Mr. Guest is married to actress Jamie Lee Curtis. They have two adopted children and have residences in Los Angeles and the Northwest. The latter serves for summer holidays and fishing or skiing retreats in other seasons. A dog park near their L.A. home is what first prompted thoughts of a comedy about dog owners and their pets.

"I became interested, gradually, by overhearing conversations," Mr. Guest recalls. "It was six months or so before I thought this subculture might lend itself to a good movie comedy. I began to notice that some people, usually childless, talked about their pets as if they were children. And there were these funny strains of condescension, almost like religious or ethnic prejudice.

"You pretend the other sort is OK, but down deep, you don't believe it. For example, I interviewed people with different kinds of setters, all very beautiful. But the Irish setter guy had this to say about another owner's pet: 'Lovely dog, but just not very smart.' "

Mr. Guest says, "It's human nature to gravitate to something and get protective or even obsessive about it. I like our dogs and find them interesting, but they wouldn't be allowed in a show. One is a half-Labrador and half-golden retriever. The other is a half-Akita and something else. They're big and sweet.

"We wanted dogs who would be gentle with kids. That's another subject in itself: the motives that attract people to different breeds, rather like they're drawn to different personality types.

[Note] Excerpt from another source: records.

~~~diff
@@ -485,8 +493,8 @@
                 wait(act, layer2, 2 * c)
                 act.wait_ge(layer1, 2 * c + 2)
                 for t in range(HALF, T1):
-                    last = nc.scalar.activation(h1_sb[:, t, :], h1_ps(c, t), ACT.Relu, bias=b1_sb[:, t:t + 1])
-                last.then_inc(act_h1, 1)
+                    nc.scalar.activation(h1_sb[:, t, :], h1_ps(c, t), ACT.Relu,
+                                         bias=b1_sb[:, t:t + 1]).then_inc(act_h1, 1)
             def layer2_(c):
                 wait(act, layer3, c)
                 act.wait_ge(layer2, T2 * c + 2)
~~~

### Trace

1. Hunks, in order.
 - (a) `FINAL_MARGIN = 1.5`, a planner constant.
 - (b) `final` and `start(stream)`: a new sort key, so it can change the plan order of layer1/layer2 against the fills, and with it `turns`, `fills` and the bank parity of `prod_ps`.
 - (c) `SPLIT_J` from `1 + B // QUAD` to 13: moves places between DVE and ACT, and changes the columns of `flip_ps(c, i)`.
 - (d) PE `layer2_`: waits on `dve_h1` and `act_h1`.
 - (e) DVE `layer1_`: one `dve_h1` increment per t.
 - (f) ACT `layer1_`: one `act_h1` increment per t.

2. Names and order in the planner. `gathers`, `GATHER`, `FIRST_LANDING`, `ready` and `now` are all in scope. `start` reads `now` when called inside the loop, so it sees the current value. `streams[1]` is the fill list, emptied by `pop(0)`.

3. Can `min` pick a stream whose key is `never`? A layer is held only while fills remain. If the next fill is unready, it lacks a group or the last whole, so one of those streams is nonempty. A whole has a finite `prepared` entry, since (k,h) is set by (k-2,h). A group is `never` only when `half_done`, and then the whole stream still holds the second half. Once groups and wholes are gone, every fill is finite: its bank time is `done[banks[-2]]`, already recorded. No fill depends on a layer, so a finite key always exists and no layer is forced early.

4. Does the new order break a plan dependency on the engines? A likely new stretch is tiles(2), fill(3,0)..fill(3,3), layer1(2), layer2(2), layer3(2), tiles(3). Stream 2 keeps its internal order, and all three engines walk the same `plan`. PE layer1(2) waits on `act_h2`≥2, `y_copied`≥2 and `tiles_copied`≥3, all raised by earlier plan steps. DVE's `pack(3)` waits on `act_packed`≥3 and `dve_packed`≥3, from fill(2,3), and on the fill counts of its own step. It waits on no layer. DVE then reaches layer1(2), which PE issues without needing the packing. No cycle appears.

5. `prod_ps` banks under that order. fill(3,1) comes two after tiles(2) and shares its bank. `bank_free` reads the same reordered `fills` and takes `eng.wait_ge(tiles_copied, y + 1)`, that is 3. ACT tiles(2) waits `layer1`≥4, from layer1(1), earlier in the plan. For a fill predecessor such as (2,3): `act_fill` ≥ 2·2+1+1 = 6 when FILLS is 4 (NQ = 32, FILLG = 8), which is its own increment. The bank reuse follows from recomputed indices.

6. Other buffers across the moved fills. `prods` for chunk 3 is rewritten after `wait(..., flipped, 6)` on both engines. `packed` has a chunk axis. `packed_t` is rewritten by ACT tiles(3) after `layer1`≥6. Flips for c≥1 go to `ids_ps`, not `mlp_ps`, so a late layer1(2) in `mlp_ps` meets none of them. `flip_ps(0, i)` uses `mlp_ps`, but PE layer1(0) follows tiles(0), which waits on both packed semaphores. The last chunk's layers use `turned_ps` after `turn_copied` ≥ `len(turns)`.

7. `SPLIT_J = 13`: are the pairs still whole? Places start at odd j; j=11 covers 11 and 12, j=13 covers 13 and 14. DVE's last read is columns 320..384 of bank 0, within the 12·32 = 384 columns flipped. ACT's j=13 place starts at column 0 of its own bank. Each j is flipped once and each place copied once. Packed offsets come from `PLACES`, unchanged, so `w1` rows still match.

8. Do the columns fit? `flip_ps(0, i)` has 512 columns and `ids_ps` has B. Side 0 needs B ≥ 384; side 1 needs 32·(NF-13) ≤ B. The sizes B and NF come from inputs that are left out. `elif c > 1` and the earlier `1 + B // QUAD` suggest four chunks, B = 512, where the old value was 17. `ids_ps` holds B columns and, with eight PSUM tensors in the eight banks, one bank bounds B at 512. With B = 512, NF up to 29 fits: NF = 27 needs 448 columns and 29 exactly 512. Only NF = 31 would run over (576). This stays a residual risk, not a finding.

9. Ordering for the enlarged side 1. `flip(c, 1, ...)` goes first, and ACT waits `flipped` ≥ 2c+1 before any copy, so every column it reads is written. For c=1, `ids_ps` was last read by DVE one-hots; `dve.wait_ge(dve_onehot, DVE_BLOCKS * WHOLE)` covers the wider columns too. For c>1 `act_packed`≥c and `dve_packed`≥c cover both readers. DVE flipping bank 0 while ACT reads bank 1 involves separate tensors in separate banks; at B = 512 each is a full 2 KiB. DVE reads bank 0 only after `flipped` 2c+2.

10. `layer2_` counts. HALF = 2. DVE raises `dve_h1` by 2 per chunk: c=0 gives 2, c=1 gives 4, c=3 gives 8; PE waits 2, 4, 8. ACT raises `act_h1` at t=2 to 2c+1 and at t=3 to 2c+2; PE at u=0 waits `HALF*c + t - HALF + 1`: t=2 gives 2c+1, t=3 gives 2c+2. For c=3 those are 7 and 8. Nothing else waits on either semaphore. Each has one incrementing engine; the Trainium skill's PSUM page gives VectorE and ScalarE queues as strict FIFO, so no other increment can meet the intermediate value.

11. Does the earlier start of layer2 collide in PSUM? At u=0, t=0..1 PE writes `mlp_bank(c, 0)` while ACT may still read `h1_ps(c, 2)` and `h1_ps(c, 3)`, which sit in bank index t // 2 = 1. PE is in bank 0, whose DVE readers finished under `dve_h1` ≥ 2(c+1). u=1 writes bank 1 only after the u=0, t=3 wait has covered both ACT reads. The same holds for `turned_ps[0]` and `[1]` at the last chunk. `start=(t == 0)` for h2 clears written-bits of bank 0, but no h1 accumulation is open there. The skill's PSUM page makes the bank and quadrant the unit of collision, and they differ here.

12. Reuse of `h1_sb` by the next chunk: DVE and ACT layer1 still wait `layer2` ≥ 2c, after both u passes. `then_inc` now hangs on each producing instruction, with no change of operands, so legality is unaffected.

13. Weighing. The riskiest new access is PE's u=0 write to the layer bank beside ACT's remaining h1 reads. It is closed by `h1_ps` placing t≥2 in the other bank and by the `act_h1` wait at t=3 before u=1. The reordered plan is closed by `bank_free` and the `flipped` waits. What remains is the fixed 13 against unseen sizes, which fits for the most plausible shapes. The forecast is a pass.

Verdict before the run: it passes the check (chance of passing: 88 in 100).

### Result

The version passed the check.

"I thought of myself as a big-dog person. I was a little surprised that I felt so friendly toward all the little dogs we worked with on the movie. I could now envision myself as a small-dog owner."

Mr. Guest lived in both London and New York while growing up. He still has many cousins in England and used to visit with some regularity. He'll return next month for the premiere of "Best in Show" but remarks wistfully that the current government has eliminated his motive for earlier November trips.

"I attended Parliament for two years running," he explains, "but I don't get to do that now. They kicked us out of the House of Lords all the hereditary peers. We have titles but no votes. You know the English job description of 'minister without portfolio'? I'm a peer without portfolio."